Uma das definições da economia da saúde que abrange alguns dos objetivos enunciados refere-se à aplicação do conhecimento econômico ao campo das ciências da saúde, em particular como elemento contributivo à administração dos serviços de saúde (Del Nero, 2002). Os estudos de financiamento dos serviços e da atenção à saúde se integraram há muito tempo ao campo da economia da saúde.

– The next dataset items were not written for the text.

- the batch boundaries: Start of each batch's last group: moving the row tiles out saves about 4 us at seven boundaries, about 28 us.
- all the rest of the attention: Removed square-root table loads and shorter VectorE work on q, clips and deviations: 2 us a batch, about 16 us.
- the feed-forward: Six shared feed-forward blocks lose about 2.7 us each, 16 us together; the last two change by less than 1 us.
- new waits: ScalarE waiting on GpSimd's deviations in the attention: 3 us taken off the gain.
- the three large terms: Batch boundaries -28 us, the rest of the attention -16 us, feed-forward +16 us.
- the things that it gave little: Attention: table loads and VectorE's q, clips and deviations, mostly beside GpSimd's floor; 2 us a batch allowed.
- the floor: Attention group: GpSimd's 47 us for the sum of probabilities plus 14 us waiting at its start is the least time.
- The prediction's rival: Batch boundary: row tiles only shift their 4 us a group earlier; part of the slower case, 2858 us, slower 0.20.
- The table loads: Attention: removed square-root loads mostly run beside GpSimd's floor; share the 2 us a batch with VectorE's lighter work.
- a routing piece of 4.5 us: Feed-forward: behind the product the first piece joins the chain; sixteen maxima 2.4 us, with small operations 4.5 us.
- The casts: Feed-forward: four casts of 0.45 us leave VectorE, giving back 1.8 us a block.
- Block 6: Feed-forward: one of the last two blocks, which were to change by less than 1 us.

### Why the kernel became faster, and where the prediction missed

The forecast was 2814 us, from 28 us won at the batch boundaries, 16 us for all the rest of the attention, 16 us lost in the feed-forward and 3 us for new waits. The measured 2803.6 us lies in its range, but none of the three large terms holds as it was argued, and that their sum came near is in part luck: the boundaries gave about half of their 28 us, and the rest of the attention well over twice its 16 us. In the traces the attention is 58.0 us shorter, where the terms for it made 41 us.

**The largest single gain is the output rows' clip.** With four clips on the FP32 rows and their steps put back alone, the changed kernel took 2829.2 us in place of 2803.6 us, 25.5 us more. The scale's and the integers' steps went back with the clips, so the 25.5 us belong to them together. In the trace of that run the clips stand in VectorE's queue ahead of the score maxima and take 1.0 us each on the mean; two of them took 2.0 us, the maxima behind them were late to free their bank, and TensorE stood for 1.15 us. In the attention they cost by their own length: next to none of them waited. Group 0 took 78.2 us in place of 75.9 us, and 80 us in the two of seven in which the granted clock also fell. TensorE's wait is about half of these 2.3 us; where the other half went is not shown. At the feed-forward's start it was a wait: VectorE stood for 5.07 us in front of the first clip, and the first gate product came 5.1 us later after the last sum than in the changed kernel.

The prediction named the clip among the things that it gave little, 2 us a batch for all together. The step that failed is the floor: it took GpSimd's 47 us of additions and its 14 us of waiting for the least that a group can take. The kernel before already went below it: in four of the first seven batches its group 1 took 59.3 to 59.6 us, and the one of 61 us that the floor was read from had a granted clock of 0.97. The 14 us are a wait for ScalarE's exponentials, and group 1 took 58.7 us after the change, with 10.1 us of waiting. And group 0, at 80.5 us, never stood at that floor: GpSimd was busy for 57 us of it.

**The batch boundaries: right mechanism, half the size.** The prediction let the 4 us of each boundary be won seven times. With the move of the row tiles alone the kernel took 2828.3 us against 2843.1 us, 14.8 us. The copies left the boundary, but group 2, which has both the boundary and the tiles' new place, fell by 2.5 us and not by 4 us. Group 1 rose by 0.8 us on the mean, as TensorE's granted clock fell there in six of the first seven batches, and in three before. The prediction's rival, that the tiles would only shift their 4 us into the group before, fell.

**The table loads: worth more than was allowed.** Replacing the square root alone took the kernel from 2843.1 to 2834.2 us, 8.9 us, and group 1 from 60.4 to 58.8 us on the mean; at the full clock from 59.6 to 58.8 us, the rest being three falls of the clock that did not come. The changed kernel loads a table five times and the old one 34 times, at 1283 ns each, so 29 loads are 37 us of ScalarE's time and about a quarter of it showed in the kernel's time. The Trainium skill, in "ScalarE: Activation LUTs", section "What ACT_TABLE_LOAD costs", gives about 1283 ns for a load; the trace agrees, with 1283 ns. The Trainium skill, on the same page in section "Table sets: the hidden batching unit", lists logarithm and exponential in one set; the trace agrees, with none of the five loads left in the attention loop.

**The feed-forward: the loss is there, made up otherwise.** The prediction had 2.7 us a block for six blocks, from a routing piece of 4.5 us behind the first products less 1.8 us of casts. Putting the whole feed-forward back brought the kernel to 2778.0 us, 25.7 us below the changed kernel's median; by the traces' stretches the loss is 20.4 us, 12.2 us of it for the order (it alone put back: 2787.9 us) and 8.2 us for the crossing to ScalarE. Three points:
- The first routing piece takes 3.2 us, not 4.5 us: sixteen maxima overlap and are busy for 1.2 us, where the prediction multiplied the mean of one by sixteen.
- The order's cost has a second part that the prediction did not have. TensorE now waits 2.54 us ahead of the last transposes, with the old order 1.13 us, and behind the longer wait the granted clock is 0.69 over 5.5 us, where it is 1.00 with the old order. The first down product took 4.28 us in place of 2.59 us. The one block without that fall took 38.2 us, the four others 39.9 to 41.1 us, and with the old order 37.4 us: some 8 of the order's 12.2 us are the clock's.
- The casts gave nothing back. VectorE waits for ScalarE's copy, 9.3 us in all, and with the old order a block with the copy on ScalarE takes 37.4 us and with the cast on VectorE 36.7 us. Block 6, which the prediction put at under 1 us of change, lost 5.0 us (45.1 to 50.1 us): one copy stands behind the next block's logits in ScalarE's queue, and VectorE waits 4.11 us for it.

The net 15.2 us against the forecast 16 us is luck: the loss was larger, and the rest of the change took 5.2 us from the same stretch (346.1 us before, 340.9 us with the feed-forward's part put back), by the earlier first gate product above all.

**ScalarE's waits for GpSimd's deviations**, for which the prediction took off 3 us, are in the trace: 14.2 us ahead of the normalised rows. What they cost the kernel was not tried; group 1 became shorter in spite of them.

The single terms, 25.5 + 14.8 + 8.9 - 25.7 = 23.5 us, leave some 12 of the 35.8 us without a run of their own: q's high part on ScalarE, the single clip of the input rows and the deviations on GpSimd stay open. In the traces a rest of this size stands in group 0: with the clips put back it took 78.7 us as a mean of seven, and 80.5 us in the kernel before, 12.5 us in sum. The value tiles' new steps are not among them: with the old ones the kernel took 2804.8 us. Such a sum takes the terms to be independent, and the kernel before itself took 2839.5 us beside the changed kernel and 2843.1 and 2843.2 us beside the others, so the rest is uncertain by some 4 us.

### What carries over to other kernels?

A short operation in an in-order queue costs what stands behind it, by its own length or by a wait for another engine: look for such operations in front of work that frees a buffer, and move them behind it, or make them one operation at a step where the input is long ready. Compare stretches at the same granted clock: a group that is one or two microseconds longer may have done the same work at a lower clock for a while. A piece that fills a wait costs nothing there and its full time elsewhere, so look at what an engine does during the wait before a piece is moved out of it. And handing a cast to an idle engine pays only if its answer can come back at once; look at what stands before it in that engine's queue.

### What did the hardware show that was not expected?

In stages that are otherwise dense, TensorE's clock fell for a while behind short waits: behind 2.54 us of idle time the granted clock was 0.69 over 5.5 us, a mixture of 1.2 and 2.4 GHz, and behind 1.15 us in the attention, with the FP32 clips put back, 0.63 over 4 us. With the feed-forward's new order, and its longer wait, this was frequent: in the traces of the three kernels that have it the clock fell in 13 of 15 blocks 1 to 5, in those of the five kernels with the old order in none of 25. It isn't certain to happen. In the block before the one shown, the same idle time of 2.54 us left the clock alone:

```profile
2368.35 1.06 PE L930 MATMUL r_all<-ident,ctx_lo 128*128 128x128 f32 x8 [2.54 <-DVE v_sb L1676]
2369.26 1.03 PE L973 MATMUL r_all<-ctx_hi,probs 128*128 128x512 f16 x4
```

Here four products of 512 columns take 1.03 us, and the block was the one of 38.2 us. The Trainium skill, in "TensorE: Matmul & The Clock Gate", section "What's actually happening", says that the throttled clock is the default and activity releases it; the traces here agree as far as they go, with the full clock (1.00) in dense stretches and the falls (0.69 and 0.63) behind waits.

Saliente-se, aqui, a contribuição do artigo para a necessidade de estudos de economia normativa sobre financiamento da Seguridade Social e da inter-relação entre modelos assistenciais e aumento ou redução de gastos com benefícios, auxílio-doença, aposentadorias precoces por invalidez. A discussão sobre o papel do Estado no financiamento de um modelo universalista torna-se cada vez mais importante na medida em que aumenta a carga tributária principalmente através de contribuições sociais, taxas e impostos, sem que se equacione o déficit da Previdência e a repartição justa dos recursos da Seguridade Social, prejudicando o orçamento para a Saúde (Mendes & Marques, 2003).

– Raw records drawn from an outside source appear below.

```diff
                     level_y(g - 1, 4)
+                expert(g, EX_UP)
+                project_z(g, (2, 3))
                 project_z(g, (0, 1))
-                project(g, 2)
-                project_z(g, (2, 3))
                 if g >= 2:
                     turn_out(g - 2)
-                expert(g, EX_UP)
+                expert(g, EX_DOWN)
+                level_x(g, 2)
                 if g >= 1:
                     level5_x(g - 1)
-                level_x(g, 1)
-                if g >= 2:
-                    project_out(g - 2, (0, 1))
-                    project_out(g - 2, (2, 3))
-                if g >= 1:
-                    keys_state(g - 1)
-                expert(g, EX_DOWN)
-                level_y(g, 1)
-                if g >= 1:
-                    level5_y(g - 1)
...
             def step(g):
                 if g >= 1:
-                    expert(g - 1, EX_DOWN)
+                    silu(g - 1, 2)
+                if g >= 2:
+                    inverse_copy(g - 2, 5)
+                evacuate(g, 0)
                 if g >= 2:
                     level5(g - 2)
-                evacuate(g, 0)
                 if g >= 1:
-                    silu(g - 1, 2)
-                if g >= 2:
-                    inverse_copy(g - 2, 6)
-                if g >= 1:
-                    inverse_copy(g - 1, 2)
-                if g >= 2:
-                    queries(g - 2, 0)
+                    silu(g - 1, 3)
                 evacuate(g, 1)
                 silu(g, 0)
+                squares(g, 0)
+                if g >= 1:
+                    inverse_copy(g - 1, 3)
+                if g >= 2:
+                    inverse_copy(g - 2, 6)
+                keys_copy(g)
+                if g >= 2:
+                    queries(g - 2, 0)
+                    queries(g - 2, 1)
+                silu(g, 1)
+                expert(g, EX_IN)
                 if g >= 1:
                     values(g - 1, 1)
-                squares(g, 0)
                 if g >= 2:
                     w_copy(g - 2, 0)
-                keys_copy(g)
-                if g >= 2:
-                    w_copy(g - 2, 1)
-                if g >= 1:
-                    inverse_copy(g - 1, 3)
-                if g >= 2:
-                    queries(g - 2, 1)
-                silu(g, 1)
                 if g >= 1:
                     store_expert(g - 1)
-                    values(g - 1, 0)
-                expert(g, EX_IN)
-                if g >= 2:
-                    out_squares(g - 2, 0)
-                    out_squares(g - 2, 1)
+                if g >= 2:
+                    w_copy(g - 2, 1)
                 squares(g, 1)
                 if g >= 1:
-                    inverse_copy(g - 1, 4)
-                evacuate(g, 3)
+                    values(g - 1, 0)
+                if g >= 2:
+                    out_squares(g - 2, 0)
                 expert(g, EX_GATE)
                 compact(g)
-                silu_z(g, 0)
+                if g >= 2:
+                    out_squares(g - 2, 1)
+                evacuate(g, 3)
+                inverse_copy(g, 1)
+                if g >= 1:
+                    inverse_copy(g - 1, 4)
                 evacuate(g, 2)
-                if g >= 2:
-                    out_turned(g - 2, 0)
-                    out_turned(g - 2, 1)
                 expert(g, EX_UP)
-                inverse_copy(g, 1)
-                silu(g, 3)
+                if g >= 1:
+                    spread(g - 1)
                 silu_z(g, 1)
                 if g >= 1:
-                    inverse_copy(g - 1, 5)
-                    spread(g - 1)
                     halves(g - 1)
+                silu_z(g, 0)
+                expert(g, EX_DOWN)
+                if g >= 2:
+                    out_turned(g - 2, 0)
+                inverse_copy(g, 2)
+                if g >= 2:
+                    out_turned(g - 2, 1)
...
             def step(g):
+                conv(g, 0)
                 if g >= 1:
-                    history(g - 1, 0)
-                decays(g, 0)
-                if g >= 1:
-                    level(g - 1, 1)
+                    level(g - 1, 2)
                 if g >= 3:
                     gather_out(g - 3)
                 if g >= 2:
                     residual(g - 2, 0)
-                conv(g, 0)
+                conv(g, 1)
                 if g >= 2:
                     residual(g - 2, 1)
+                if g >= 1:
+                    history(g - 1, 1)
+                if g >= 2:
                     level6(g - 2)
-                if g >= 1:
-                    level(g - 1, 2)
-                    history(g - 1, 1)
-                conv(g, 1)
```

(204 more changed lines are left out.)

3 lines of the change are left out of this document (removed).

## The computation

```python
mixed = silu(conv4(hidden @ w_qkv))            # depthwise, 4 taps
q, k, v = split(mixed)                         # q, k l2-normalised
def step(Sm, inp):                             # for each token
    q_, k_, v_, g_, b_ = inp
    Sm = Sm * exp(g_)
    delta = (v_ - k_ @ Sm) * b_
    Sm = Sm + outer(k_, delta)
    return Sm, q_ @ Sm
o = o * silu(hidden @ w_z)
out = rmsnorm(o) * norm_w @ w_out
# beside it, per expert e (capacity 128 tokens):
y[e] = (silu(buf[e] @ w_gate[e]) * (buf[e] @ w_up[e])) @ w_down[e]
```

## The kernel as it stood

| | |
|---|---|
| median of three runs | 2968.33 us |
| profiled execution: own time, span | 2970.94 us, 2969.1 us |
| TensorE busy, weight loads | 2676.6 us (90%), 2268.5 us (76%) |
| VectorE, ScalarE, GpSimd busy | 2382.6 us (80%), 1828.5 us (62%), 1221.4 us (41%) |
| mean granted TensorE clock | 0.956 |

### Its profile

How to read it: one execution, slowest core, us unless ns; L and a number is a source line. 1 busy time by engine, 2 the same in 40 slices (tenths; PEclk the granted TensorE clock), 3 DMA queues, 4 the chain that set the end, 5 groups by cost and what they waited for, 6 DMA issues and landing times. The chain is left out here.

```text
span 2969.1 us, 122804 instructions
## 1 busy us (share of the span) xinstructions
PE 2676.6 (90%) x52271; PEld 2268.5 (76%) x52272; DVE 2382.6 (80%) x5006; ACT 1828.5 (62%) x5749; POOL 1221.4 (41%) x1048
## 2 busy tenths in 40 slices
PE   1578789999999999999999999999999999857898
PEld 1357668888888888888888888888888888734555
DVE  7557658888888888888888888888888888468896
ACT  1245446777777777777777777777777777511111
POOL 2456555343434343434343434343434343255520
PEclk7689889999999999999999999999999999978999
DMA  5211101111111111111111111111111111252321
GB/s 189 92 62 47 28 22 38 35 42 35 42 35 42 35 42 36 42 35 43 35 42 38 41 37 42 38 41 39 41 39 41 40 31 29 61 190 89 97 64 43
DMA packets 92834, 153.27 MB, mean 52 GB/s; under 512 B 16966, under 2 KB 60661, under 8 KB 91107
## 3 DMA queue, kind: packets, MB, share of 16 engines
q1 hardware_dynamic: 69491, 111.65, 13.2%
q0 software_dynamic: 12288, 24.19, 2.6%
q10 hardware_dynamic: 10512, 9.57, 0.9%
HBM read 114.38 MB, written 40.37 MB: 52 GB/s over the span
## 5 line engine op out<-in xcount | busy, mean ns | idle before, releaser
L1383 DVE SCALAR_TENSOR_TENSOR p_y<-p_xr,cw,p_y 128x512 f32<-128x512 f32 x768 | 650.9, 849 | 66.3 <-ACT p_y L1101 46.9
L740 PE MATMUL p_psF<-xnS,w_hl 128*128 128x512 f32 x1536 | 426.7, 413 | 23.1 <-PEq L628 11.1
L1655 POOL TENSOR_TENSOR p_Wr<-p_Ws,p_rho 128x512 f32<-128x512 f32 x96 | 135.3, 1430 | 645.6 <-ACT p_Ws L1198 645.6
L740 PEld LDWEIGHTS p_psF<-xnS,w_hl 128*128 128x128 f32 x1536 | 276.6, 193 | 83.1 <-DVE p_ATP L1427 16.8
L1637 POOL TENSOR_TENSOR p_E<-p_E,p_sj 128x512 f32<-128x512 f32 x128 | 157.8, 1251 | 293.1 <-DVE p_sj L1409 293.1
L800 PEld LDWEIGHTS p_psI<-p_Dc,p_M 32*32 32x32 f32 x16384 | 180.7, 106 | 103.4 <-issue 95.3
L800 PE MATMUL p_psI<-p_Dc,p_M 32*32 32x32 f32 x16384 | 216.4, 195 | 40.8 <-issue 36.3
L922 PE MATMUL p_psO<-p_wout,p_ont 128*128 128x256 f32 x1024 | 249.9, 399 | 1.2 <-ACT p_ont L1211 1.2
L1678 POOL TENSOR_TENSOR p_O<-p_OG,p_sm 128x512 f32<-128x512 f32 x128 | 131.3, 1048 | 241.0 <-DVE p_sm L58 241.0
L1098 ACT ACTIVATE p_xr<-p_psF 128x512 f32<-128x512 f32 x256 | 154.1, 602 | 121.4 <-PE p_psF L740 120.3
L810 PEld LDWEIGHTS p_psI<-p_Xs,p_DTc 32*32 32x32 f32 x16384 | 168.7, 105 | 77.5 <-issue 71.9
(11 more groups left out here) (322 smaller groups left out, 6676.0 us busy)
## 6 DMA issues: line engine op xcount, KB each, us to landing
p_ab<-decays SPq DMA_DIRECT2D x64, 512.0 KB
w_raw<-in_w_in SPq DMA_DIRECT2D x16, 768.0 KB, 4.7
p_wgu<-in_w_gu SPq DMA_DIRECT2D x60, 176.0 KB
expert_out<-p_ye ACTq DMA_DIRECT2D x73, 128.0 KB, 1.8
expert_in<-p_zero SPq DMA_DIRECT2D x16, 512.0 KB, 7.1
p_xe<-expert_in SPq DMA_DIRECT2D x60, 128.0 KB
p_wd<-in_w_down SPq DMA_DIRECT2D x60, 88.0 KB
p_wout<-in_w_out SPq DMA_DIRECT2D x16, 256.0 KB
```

Embora os autores façam a ressalva que outros determinantes de morbidade e outros determinantes demográficos e econômicos podem estar presentes na relação DCNT e modelos assistenciais, a ênfase maior é dada ao envelhecimento da população e à persistência na exposição aos fatores de riscos. Poderiam ser explicitados ou sugeridos alguns dos "outros determinantes". O modo de vida nas sociedades ocidentais, do qual faz parte uma constelação de habitus relacionados à posição de classe poderia explicar a freqüente distribuição das DCNT em diferentes extratos sociais? Por que não discutir a questão racial relacionada à hipertensão? A doença mental está excluída do conjunto de DCNT? Quais os critérios para a sua exclusão, quando se sabe o peso desta patologia devido ao pagamento de benefícios e de aposentadoria precoce. Lima, MG (2003), estudando 243 portadores de doença mental, encontrou um custo anual de R$626.300,00 para a Previdência; em esquizofrênicos, observou, o custo aumentava quando cessava o recebimento do salário-benefício.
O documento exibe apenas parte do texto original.